DNA precipitates into the ispropanol alcohol

        Some errors people in our lab group made led to alcohol and solution mixing, thus precluding the DNA from becoming a precipitate. In one experiment, the inversion to mix detergent with the solution was done too quickly and violently, thus leading to bubbles forming and disrupting the liquid surface. This would have kept the DNA from successfully precipitating at the interface, and could have mixed up or damaged the DNA strands in the solution. Another error was not measuring very precisely, which lead to a variety of results, some unsuccessful. We simply estimated amounts (e.g. pinch of salt), which may have led to imprecise measurement and thus a failed extraction with a certain substance being too dilute or concentrated. In a future experiment, I would suggest making sure to mix slowly, which would keep the solution from forming many bubbles. Additionally, keeping measurements precise, such as using measuring spoons and graduated cylinders, would give less variation and a higher success rate in general.

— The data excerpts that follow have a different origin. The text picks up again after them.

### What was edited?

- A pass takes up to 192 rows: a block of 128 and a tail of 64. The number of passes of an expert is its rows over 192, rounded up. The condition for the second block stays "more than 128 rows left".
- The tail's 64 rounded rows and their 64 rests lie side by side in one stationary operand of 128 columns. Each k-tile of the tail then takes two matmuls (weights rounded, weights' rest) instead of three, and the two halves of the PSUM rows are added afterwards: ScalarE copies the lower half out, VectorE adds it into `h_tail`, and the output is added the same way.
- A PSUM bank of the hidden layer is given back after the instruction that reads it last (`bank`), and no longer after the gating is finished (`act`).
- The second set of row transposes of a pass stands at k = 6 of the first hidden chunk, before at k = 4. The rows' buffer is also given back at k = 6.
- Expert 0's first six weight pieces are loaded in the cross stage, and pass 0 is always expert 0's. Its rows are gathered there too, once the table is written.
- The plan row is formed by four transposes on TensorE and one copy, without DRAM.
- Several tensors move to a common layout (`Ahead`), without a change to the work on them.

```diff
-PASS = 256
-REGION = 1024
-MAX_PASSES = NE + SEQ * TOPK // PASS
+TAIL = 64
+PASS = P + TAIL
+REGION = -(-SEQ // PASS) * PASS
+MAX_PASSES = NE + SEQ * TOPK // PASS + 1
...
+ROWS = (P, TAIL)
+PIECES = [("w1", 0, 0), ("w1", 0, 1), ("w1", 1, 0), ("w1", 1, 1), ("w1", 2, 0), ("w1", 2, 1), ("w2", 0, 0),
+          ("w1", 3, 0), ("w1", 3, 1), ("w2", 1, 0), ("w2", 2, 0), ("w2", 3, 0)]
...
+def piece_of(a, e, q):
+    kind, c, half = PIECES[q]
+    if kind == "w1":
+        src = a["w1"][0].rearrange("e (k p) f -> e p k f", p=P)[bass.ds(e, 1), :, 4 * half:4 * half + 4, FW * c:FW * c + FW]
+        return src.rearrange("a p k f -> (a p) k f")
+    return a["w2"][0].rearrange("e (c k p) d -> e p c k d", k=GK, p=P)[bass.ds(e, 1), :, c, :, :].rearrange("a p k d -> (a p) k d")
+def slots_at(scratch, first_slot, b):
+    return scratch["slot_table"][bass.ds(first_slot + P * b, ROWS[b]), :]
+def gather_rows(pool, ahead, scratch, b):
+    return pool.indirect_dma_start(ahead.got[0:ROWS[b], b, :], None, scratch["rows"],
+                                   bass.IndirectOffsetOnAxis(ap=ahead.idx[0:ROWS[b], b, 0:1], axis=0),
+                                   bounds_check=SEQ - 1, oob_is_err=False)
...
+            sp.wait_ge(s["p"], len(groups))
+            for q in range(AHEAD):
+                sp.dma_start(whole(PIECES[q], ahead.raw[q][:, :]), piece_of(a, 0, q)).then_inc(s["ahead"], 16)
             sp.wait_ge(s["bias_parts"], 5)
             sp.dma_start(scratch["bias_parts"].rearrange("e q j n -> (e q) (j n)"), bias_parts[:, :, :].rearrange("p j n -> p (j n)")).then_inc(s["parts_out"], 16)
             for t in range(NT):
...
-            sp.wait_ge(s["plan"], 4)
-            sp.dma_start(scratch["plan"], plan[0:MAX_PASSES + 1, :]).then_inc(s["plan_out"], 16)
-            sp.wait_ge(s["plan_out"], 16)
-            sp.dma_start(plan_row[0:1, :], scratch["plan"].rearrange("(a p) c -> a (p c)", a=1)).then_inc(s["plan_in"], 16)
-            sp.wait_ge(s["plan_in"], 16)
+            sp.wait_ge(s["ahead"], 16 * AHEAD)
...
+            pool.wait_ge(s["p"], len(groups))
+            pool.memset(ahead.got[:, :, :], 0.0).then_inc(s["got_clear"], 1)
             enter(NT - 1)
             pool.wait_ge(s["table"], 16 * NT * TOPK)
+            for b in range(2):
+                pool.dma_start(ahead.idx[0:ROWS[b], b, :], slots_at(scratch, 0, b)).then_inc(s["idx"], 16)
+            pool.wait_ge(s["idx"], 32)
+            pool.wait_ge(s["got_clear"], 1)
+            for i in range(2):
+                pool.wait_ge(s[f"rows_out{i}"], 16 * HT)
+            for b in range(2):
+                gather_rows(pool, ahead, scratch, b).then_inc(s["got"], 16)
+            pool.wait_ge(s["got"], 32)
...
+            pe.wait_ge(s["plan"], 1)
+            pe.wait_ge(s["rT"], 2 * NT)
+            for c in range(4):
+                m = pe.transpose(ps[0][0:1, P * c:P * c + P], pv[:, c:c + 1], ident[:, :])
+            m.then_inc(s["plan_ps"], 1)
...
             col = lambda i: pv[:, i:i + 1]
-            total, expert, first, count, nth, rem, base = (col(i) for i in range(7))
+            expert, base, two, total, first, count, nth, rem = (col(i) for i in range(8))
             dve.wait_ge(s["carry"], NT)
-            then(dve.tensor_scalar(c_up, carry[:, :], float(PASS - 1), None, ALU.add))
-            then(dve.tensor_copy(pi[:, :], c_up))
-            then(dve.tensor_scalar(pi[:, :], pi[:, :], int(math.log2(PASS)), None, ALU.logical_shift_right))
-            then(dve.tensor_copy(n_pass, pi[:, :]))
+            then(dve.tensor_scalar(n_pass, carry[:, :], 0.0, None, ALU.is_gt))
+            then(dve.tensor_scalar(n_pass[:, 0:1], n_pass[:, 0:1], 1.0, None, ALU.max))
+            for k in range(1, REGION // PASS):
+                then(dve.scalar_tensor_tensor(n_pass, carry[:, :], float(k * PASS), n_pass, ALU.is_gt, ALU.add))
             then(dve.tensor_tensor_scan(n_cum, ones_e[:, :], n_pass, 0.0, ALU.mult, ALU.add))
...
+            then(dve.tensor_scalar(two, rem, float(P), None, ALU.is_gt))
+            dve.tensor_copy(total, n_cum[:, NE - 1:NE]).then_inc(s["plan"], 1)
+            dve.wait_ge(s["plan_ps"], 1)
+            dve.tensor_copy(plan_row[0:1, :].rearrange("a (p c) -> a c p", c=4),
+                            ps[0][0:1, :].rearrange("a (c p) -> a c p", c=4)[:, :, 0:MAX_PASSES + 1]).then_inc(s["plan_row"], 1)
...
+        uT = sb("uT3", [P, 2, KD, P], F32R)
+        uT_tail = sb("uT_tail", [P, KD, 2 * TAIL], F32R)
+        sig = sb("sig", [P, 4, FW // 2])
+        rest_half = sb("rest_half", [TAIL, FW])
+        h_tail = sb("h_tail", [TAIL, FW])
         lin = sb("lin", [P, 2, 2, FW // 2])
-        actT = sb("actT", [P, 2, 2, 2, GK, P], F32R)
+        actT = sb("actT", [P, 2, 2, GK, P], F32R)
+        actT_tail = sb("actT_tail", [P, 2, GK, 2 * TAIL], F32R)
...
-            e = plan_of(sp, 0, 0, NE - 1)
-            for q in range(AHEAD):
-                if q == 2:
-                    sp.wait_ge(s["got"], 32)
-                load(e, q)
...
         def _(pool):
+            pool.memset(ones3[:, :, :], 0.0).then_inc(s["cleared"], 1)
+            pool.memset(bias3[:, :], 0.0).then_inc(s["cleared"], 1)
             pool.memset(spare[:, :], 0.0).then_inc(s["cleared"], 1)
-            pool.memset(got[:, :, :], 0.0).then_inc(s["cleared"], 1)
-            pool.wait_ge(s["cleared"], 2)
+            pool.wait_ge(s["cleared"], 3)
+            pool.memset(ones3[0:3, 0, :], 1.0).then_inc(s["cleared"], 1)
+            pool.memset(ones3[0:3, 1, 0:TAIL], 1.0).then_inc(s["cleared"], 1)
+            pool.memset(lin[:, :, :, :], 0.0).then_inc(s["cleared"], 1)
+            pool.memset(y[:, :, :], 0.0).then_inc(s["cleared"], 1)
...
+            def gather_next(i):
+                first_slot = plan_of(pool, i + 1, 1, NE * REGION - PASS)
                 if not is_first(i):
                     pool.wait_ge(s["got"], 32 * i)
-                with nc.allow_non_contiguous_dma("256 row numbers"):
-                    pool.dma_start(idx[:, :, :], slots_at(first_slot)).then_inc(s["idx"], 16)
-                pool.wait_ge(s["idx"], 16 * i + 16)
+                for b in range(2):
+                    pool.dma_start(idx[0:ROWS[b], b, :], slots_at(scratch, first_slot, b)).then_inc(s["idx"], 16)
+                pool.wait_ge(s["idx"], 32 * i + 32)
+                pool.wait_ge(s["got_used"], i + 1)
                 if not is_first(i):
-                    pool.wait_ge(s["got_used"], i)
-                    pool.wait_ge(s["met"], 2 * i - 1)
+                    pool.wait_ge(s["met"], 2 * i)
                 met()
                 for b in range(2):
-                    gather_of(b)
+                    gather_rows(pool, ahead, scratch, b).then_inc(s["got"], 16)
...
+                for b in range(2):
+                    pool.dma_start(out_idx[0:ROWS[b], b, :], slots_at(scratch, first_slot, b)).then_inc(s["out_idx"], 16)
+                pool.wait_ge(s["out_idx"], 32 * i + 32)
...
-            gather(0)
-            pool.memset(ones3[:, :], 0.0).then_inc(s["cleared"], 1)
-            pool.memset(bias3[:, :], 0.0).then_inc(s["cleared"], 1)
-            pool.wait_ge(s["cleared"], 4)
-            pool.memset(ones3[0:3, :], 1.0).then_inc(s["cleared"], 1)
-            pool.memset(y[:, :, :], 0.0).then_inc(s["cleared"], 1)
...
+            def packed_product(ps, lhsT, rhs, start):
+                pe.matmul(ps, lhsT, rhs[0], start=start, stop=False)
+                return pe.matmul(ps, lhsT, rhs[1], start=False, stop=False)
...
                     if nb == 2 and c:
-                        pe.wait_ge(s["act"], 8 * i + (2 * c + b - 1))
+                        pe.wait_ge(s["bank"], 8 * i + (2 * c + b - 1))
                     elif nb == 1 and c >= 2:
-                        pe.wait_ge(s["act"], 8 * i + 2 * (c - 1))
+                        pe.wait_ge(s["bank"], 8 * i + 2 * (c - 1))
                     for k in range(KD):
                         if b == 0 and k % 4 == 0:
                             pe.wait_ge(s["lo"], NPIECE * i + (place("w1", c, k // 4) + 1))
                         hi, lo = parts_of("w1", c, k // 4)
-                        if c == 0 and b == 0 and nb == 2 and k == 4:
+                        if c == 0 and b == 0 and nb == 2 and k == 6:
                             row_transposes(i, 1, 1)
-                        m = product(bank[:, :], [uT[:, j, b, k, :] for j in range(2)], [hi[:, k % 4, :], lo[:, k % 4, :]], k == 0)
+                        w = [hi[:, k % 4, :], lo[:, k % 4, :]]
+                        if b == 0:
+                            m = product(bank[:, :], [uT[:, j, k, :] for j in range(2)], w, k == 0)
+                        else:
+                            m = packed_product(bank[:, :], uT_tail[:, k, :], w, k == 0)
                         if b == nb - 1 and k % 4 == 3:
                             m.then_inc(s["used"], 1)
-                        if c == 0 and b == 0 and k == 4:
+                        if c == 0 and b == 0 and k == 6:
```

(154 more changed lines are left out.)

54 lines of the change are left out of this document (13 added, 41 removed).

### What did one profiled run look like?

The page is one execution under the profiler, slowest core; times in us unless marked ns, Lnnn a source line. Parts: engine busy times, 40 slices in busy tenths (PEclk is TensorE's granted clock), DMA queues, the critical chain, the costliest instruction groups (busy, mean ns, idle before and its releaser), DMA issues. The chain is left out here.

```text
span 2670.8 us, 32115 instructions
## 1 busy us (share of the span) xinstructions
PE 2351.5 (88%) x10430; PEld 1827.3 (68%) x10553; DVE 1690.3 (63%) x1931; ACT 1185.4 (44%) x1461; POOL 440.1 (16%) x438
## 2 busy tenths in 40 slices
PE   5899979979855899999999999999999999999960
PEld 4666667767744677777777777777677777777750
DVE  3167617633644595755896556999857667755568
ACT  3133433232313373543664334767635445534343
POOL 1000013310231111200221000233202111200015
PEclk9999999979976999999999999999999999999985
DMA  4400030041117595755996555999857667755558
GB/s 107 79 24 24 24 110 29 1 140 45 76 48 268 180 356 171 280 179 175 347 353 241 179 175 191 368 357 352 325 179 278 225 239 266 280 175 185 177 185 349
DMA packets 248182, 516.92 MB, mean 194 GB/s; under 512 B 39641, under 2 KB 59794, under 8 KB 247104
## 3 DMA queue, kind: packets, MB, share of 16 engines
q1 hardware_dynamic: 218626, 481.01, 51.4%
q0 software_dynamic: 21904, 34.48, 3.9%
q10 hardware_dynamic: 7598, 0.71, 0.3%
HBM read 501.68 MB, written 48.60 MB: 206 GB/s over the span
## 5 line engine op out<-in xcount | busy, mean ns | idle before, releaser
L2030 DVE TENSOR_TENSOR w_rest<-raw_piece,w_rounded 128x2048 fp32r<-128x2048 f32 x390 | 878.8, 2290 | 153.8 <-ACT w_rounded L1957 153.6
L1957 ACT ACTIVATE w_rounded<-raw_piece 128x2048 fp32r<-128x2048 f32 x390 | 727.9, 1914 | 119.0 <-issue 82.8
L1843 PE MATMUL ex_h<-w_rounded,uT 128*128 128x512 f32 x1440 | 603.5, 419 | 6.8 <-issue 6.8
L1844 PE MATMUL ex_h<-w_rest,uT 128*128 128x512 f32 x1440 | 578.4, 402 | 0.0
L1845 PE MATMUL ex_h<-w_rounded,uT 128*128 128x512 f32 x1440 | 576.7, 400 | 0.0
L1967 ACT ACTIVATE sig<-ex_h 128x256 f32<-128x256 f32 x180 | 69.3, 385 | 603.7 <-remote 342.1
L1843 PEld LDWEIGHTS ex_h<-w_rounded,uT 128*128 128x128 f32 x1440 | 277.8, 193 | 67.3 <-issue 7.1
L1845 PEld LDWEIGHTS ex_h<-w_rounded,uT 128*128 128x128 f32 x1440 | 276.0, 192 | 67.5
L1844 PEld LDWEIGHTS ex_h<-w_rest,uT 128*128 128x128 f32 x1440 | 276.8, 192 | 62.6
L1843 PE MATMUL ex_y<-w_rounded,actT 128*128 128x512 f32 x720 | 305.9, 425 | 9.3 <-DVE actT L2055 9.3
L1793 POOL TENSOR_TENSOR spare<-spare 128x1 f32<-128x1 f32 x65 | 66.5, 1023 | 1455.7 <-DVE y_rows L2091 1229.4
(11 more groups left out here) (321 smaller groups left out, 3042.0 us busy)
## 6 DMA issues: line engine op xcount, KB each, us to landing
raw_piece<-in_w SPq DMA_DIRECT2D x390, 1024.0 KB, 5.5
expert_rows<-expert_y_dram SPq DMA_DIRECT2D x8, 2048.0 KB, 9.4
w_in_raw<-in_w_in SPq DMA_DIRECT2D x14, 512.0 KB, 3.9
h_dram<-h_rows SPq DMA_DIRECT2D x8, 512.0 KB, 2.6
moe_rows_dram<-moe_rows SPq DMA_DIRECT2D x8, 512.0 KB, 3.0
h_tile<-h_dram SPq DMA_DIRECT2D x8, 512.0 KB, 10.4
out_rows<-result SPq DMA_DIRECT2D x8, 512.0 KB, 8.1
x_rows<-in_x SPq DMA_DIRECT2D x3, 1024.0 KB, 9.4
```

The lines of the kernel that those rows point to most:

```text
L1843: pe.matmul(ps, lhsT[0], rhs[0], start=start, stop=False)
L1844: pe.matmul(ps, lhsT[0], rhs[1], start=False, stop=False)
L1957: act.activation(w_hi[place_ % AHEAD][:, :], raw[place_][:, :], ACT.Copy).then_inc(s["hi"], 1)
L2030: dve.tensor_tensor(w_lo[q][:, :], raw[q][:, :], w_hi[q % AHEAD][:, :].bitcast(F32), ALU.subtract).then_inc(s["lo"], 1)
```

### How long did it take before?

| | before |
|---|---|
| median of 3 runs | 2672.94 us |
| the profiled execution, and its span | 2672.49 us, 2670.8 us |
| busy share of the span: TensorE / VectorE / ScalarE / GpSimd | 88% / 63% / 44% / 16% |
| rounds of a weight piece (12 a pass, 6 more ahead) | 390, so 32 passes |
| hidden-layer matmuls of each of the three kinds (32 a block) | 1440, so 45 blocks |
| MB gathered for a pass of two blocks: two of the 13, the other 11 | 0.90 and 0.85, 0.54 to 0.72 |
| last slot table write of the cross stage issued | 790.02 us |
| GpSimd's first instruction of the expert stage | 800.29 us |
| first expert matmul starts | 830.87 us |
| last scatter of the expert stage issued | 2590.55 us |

Precipitation is unsuccessful due to violent inversion

        This lab was done to demonstrate how DNA can be extracted from inside the nucleus of a cell. Moreover, I also learned how the membranes, histones, and nuclear material must all be broken down before the DNA can be extracted. This helped me understand how much protection the DNA has, due to it holding the genetic information. Not only does it never leave the nucleus (mRNA copies and leaves instead), there are many layers of membranes to keep it from being damaged by substances outside the cell. Outside of these concepts, based on my experience from this lab, I also now know how one might break down cell membranes to access, not only the DNA, but any organelle one might be studying using the techniques of homogenization, lysis, and precipitation.